- _Exercise data_:
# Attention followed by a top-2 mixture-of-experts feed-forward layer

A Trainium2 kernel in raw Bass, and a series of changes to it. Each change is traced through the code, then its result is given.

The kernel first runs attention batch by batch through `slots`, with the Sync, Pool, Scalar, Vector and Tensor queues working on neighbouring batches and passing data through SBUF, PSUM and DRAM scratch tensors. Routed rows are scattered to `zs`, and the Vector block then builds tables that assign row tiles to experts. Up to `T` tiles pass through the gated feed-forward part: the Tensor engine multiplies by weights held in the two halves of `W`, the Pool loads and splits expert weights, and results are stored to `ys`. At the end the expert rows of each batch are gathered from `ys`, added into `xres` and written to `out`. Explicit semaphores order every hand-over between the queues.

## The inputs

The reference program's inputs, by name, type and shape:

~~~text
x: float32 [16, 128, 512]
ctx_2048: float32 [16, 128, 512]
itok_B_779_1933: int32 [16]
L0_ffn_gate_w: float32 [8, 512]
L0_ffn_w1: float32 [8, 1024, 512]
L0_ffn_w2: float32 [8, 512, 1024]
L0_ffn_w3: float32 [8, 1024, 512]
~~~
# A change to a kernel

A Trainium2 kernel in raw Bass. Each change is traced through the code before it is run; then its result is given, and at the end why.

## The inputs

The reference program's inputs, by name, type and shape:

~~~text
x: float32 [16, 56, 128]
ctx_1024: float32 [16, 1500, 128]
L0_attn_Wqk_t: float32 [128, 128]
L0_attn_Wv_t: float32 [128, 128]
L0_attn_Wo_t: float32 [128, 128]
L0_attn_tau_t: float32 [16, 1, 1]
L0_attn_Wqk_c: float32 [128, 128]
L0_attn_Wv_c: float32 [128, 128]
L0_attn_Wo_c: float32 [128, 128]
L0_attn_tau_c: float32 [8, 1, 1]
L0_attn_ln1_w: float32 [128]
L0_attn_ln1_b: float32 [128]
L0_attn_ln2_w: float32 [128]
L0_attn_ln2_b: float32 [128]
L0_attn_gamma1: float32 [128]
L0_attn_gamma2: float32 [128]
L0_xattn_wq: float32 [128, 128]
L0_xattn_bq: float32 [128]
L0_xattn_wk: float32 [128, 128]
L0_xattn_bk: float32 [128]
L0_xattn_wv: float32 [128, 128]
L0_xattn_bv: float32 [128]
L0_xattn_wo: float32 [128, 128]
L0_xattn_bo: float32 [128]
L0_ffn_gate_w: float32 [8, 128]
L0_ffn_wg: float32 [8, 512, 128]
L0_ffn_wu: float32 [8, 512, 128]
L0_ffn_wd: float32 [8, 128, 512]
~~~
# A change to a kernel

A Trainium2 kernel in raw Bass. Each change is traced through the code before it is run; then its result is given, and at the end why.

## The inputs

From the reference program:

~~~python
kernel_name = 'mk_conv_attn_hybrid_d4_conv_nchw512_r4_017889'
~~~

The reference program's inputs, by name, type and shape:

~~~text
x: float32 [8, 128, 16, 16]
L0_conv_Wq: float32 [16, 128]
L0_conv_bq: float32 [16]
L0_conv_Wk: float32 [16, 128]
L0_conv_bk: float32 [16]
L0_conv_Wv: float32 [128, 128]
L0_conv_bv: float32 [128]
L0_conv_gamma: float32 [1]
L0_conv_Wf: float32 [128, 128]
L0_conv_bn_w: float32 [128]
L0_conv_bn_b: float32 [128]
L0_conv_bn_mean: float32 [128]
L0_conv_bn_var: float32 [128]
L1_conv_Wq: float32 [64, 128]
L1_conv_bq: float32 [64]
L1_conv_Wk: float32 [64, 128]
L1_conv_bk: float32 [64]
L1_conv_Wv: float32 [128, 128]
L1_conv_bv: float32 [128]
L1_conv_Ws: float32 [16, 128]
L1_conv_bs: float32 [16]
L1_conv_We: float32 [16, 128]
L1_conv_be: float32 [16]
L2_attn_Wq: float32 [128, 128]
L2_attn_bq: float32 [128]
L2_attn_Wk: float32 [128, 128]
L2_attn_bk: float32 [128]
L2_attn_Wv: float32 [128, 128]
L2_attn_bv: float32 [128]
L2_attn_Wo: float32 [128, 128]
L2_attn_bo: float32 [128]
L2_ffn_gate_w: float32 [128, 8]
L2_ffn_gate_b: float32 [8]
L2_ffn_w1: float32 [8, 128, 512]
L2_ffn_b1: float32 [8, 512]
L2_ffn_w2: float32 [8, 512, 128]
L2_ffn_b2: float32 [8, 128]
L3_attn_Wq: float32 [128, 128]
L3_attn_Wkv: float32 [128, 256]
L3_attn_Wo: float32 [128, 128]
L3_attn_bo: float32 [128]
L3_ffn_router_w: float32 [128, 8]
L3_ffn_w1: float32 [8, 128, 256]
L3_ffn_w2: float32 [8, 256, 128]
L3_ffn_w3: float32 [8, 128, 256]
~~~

- _Task prompt_: Going down from the first line of the entries above, restate each line word for word until the line holding "A Trainium2 kernel in raw Bass, and" is done.

- _Exercise solution_:
# Attention followed by a top-2 mixture-of-experts feed-forward layer

A Trainium2 kernel in raw Bass, and a series of changes to it. Each change is traced through the code, then its result is given.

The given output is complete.